Note φ Commercially available general-purpose polystyrene...Measuring at a temperature of 250°C and a load of 2160P...Measurement at a pressure of 1 & 6 Yu/a1 From the above results, the following can be seen. That is, reference example 1
Although this is a one-stage reaction, since the reaction time is short, the result is almost the same as when the method of the present invention is stopped at one stage. However, although the physical properties of the obtained copolymerization are good, the conversion rate is low, so it is poor in practical use. Further, in Reference Example 2, since maleic anhydride is used, additions must be made sequentially, making the operation complicated.

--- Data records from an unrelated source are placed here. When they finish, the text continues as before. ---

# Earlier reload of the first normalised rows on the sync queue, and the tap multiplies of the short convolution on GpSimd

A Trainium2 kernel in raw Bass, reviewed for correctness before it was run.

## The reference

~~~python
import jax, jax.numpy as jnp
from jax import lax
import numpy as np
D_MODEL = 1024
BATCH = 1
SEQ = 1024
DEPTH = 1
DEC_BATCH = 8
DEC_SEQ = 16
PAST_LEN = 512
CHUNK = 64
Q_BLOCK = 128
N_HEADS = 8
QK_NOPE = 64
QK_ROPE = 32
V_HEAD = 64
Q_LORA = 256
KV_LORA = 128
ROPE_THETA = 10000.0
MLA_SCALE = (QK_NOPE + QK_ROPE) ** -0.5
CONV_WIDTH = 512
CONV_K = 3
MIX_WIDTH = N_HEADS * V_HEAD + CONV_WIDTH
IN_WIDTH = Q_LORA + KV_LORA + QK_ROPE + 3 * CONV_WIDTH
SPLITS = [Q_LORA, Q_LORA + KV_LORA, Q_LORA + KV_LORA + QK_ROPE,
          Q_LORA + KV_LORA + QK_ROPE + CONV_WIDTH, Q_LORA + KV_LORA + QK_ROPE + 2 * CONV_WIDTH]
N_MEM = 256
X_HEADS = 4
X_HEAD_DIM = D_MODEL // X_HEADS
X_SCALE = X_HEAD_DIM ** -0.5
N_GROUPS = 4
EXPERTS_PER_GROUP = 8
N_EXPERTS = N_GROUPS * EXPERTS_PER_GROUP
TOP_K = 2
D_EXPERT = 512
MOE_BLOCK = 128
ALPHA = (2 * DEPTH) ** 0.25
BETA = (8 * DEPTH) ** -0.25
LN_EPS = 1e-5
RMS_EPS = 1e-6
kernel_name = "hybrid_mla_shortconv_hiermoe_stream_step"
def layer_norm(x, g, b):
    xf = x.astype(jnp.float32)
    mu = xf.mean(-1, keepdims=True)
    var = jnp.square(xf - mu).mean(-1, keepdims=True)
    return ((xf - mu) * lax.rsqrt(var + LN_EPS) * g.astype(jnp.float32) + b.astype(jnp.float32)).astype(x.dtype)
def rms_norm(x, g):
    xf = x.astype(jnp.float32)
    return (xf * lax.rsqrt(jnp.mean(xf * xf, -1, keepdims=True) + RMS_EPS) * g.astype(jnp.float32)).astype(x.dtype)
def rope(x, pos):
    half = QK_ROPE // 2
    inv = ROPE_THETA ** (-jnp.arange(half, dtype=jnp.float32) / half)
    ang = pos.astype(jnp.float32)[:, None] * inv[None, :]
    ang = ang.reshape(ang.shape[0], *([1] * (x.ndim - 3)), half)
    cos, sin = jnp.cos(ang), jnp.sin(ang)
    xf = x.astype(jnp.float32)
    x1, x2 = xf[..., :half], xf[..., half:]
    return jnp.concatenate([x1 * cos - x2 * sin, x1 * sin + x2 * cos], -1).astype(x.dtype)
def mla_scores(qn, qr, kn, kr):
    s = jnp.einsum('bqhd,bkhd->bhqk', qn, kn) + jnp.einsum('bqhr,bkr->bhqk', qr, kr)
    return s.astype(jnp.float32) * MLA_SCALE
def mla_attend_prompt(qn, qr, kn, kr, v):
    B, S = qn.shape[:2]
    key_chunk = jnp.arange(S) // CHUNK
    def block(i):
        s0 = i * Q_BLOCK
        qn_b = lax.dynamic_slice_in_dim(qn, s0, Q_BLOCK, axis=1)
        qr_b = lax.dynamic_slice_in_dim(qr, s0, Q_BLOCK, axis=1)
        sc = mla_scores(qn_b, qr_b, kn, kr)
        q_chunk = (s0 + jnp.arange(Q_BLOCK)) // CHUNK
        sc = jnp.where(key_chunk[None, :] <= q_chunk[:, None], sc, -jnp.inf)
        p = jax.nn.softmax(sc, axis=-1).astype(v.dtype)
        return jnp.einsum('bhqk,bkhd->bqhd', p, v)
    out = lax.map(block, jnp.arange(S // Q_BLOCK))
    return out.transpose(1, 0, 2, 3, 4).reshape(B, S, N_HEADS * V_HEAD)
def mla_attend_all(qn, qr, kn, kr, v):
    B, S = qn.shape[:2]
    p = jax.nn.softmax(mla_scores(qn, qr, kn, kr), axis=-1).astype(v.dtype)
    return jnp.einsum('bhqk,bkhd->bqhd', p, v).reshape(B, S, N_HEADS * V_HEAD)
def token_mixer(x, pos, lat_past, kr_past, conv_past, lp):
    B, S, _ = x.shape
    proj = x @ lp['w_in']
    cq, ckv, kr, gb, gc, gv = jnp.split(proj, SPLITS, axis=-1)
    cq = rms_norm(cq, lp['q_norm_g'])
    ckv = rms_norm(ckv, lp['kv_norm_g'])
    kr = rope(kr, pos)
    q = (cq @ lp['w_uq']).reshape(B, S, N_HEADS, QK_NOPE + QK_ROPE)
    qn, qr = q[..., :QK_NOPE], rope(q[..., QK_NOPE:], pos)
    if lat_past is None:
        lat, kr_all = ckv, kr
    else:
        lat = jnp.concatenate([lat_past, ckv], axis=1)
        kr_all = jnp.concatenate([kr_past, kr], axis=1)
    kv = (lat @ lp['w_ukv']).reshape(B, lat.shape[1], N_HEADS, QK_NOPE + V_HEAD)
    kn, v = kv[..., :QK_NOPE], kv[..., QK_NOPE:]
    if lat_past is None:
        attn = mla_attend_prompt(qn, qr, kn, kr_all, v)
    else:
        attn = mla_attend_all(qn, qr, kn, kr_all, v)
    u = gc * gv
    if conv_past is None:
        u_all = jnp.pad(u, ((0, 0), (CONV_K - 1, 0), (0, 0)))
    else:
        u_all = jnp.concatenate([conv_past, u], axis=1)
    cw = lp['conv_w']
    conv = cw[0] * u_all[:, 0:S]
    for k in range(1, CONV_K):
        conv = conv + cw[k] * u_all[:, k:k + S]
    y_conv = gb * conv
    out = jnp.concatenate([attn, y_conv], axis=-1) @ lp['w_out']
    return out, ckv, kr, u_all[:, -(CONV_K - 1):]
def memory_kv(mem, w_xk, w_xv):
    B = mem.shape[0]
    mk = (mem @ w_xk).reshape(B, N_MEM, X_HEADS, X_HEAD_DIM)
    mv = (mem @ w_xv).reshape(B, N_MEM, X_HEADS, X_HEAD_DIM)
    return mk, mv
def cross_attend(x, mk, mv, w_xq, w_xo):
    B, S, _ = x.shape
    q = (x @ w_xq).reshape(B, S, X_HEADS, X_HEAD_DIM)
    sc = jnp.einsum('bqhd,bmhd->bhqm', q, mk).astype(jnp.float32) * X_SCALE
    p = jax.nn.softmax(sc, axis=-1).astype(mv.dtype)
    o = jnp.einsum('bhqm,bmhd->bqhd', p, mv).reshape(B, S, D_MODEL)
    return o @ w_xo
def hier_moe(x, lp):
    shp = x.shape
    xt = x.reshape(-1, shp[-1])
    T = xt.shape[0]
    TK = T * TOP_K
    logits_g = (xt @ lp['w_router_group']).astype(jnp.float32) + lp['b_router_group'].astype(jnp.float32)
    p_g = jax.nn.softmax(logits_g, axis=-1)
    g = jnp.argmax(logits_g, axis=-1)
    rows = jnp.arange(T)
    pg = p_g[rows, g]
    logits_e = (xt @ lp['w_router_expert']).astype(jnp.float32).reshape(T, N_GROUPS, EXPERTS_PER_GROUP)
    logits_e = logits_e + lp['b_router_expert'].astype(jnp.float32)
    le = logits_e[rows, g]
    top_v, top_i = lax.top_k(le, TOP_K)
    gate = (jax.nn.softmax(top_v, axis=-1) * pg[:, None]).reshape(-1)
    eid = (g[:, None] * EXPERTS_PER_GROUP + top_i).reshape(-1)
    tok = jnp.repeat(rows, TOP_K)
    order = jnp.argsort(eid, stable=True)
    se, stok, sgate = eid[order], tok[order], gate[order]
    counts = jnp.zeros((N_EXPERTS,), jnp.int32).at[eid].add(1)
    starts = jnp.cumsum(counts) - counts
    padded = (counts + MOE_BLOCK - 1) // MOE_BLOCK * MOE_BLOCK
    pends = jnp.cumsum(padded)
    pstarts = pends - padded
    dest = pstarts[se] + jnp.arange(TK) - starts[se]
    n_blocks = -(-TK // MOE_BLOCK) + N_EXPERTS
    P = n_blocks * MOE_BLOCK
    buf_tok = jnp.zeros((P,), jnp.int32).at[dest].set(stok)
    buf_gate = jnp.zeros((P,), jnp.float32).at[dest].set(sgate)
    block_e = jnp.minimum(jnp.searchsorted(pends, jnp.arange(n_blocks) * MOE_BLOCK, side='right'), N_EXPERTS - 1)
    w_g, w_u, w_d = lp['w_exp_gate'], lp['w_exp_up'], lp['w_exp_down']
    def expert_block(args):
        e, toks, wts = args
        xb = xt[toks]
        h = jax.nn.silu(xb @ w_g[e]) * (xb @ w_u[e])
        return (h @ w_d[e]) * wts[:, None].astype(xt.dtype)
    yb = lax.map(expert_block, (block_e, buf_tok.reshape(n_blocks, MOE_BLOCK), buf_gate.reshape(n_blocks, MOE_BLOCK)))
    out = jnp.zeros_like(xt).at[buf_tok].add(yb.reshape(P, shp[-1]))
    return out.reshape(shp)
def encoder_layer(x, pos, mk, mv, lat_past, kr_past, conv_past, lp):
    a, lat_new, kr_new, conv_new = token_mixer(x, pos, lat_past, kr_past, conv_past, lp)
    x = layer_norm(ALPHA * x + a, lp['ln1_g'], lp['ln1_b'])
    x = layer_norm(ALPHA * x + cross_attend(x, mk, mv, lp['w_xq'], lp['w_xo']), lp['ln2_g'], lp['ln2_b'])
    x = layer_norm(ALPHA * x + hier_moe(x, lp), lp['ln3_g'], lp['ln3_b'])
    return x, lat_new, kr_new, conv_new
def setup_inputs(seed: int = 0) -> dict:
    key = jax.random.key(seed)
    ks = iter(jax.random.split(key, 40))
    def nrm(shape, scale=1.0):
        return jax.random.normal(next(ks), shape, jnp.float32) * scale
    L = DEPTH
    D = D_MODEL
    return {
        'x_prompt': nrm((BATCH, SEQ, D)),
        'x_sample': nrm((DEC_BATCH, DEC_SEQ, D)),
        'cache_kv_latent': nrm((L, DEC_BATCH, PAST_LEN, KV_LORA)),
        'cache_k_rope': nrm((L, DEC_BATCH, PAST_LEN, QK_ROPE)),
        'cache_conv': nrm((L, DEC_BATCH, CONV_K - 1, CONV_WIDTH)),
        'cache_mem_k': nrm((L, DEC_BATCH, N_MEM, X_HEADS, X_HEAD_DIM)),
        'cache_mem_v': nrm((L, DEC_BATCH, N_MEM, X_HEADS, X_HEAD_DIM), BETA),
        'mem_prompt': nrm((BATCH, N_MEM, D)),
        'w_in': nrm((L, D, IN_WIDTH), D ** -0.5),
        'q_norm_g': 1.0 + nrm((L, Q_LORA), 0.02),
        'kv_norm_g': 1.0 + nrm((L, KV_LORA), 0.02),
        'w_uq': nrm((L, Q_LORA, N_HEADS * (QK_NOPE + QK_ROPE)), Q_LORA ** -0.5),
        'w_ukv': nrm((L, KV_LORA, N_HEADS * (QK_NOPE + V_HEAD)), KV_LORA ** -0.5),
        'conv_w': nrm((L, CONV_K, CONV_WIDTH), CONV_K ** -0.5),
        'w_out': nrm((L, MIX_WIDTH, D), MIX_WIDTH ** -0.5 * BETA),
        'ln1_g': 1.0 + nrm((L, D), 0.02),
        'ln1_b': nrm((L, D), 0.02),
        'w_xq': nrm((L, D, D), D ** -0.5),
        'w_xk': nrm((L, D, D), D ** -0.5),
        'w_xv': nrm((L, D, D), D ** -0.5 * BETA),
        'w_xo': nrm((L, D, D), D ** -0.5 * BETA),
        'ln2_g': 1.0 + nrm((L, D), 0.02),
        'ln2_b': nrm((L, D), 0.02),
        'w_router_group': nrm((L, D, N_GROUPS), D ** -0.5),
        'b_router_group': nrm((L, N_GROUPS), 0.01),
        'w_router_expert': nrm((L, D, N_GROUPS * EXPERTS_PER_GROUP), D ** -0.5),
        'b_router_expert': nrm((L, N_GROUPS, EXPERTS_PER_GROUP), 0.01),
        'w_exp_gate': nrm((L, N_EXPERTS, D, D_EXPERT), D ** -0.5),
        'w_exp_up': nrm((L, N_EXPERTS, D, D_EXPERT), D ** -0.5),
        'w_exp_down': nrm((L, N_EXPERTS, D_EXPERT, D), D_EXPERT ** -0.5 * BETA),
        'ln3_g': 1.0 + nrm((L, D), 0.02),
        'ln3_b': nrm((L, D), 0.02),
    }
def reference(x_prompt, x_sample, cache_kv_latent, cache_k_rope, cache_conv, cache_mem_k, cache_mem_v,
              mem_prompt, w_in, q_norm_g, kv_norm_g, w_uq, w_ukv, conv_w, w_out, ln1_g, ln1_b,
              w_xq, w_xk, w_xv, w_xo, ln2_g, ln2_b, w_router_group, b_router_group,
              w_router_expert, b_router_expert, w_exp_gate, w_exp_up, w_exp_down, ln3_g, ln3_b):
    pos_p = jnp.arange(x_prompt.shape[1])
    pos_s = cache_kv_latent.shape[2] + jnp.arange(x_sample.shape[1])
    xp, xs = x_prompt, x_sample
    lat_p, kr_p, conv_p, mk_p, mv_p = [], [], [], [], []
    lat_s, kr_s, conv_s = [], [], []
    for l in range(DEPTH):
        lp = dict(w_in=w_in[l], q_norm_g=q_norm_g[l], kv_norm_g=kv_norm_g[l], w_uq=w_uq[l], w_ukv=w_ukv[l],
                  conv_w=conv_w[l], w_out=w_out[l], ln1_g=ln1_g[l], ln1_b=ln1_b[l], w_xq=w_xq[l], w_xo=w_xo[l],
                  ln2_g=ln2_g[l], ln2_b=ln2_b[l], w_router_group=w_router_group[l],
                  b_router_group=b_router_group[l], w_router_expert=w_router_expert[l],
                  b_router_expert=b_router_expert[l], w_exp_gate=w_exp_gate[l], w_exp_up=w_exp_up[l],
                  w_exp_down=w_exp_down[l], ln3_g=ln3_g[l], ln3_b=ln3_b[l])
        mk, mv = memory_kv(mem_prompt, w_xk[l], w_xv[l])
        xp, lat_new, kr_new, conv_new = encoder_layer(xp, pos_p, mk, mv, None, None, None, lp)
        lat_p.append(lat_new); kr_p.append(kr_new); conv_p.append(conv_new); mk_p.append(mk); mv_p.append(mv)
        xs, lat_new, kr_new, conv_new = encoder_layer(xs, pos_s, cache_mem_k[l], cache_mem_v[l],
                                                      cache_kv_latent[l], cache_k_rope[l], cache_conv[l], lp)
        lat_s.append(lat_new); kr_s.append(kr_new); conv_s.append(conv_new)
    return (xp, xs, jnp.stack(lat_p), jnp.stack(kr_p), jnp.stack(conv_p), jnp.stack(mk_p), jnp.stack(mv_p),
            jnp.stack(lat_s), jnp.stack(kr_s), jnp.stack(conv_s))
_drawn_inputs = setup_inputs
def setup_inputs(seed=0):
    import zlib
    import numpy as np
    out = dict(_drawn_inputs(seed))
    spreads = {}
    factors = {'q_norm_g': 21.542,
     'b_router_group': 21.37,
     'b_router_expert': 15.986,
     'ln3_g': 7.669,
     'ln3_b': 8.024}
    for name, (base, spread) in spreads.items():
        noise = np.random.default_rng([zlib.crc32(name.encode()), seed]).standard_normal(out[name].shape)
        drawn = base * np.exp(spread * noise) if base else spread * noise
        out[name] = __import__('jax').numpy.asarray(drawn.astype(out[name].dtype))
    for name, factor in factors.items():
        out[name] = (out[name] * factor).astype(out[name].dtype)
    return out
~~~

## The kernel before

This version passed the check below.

On the other hand, in Comparative Example 19.2, the resulting copolymer had very low transparency, and in Comparative Example S, the tensile strength and heat resistance were low. In contrast, in Examples 1 to 5, although the operations were relatively simple, the conversion rates were high, and the resulting copolymers had excellent transparency and heat resistance.

Procedural amendment (voluntary) September 7, 1980 Director General of the Japan Patent Office Shima 1) Indication of Haruki-dono's case Patent application No. 5S-121879 1 Name of the invention Relationship with the person making the amendment to the process for producing a copolymer Patent applicant Idemitsu Kosan Co., Ltd. 4th agent 〒1.3 Contents of column amendments to the detailed explanation of the invention in the specification (1) “0, pressure t & 5k” on page 18, line S of the specification
"Measure at II/csl" is corrected to "Measure at 0.1 fLdk1/m j.

(2) "Examples 1-5" on page 18, line 14 is corrected to "Examples 1-4."

(that's all)

Claims (1)

[Claims] 0) A maleic acid half ester is added to an aromatic vinyl compound.
1. A method for producing an aromatic vinyl compound-maleic anhydride copolymer, which comprises adding weights in multiple stages to cause a copolymerization reaction, and then dealpooling the maleic acid half ester units to cyclize them. (2) The method according to claim 1, wherein the maleic acid half ester is added in two or more stages in a total of 40 to 2 parts by weight to 60 to 98 parts by weight of the aromatic vinyl compound. (3) Addition of maleic acid half ester in 2 to 5 portions
The method according to claim 1!11 or 2, which is a step. (41) The method according to claim 1, wherein the copolymerization reaction is continuous bulk polymerization.